The Importance of Trust to Sales Managers

Having the trust of subordinates is especially important to those in sales manager positions, as it can lead to a number of key benefits. For example, a report published by the Great Place To Work Institute found that companies whose employees report high levels of trust also experience far lower staff turnover rates. This, in turn, reduces recruitment and sales training costs, while achieving greater consistency of performance.

Trust between sales managers and salespeople can help to increase employee commitment to an organisation, which can also improve performance. The presence of trust can also enhance the quality of staff learning, promote creativity, encourage collaboration, build confidence and influence decision making in a positive way.

Without trust, people assume self-protective, defensive postures that inhibit learning and performance

Lou Solomon
Communications coach and the CEO of Interact.

Through establishing trust, a sales manager can elevate themselves to role model status, which can help them to positively influence employee behaviour. Moreover, when a sales team has trust in its own members, it is more likely to inspire trust in customers; something which is vital for improving customer loyalty and satisfaction.

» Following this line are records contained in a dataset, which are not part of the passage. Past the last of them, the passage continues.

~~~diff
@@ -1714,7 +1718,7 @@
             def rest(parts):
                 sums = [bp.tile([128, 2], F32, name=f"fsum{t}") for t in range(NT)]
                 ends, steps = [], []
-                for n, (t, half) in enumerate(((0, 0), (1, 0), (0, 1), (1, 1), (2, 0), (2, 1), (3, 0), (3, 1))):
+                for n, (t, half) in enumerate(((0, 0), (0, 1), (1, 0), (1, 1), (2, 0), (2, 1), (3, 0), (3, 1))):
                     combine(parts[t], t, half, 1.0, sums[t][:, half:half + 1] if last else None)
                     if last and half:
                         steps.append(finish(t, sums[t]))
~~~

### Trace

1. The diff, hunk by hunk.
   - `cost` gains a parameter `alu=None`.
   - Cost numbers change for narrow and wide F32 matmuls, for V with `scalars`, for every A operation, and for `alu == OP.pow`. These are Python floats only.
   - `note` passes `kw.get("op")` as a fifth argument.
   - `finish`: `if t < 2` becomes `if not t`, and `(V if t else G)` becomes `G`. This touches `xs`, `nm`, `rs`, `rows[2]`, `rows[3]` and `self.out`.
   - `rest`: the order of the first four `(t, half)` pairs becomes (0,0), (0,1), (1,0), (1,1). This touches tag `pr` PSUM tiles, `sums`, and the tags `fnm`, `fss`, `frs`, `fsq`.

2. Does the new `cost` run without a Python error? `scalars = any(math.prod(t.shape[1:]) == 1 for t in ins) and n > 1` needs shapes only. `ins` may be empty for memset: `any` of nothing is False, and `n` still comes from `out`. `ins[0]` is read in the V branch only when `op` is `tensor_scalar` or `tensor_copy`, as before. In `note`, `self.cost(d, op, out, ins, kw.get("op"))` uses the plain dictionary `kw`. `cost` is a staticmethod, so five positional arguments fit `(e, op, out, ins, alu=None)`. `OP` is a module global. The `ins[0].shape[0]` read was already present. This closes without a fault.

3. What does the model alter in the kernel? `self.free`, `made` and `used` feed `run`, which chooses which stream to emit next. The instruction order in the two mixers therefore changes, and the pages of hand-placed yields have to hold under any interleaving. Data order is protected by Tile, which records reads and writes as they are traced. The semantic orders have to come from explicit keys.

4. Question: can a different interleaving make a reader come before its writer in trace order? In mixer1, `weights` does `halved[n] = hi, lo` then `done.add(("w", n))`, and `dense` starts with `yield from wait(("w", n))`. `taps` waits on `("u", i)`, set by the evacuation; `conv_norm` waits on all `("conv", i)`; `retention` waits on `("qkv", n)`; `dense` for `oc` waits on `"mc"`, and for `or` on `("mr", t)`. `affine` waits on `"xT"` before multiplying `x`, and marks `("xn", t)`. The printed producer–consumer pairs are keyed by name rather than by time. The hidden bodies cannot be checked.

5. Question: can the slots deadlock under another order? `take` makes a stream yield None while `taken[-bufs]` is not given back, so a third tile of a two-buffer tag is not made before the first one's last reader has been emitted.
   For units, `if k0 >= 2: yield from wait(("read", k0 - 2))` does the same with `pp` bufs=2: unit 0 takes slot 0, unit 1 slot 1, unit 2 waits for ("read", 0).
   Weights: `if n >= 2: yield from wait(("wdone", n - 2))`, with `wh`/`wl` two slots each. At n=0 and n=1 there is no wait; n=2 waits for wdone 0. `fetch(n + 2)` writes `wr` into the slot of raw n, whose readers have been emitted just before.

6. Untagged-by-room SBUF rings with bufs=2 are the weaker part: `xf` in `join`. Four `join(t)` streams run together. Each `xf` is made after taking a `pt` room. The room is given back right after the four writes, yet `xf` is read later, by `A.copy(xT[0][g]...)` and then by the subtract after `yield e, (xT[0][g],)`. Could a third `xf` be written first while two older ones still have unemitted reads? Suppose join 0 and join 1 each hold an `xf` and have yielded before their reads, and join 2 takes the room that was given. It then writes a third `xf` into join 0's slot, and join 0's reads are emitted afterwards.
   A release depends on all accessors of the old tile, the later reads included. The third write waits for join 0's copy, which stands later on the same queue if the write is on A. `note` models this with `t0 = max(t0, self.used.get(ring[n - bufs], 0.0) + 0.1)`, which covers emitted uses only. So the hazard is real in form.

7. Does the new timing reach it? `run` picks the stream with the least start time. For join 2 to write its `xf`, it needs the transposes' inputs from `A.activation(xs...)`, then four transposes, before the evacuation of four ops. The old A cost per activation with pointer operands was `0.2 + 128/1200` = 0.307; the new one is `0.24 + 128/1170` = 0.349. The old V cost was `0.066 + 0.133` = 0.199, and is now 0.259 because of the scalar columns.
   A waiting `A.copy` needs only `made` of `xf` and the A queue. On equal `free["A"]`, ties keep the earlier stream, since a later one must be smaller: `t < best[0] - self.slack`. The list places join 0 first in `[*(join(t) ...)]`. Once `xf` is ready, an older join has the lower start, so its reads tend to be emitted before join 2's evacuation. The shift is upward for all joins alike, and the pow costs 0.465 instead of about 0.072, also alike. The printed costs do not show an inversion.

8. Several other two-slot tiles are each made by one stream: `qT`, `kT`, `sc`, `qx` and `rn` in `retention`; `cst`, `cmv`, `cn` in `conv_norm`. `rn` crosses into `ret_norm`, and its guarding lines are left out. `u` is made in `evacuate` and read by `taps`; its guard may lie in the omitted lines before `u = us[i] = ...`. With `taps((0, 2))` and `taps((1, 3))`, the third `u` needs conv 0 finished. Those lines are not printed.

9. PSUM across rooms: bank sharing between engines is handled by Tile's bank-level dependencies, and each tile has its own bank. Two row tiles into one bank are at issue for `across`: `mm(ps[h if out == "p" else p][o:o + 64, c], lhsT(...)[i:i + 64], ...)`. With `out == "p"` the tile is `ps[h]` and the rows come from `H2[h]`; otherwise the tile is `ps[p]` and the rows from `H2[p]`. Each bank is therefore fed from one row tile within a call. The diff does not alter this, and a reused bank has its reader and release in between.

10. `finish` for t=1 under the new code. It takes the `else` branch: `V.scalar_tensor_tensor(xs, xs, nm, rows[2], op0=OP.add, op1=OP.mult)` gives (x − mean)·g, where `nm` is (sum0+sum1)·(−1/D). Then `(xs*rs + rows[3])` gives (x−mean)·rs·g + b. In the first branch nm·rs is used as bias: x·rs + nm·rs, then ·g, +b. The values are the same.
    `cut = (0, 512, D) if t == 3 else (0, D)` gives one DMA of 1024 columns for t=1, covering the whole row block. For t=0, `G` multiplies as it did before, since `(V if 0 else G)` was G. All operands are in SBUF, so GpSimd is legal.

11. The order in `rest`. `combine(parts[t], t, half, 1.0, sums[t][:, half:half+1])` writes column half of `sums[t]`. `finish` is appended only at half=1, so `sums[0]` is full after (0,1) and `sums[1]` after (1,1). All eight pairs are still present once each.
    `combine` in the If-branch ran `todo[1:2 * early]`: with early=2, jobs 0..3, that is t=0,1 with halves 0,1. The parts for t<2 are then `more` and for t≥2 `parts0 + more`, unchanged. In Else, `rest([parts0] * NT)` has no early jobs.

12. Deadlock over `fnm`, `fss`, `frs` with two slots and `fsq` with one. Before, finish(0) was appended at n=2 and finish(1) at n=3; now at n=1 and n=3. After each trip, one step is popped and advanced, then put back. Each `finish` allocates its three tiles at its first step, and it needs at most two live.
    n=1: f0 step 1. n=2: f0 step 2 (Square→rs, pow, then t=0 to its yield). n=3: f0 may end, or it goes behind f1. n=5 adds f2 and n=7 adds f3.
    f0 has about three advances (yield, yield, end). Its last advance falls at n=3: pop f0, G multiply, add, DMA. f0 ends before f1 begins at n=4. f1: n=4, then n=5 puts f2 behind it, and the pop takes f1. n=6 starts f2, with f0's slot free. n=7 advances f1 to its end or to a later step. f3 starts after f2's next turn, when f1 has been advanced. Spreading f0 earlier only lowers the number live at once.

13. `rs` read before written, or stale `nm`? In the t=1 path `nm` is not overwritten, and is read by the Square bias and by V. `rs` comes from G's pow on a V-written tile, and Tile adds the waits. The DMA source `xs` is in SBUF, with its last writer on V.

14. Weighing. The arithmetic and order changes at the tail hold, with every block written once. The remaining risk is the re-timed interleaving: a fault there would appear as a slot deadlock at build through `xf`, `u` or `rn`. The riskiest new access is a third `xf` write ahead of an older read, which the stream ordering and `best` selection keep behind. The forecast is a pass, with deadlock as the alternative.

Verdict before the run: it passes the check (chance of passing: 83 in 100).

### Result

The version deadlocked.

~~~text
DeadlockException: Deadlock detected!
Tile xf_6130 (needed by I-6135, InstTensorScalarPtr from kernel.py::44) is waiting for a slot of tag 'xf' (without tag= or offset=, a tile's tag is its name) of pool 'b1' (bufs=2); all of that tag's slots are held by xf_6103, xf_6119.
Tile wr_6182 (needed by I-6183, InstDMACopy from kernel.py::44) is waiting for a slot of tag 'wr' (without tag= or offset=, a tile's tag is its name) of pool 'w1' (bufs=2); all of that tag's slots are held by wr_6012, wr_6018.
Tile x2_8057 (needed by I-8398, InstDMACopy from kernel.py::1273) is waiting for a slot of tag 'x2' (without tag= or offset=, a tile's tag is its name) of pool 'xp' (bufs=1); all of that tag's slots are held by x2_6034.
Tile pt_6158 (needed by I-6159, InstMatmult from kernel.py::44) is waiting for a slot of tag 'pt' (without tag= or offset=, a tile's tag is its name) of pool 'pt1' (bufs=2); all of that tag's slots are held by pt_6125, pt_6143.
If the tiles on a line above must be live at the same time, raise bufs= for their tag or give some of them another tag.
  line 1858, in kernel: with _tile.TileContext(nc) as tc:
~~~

Building Trust As a Sales Manager

In terms of actually building trust, a sales manager needs to possess strong communication and listening skills. Authentic communication is key, so managers need to be open to feedback and able to inspire confidence through what they say. It is also important to be transparent, so that staff members do not feel as though they are being left in the dark, or as though they are being manipulated in some way.

Consistency is essential, as few things shatter trust quite like mixed messages, hypocrisy or false promises. Meanwhile, sales managers need to also accept the responsibility that comes with their position. This includes taking responsibility for shaping the sales culture, but also taking responsibility for any failures.

Finally, according to Colleen Stanley, the author of the book Emotional Intelligence for Sales Success, personal competence of sales managers is paramount.

A key role for sales managers is training and coaching. If you can’t demonstrate high level selling skills, a salesperson isn’t going to ask you for advice. Competent sales managers earn trust and develop sales teams that are open to following their advice and guidance.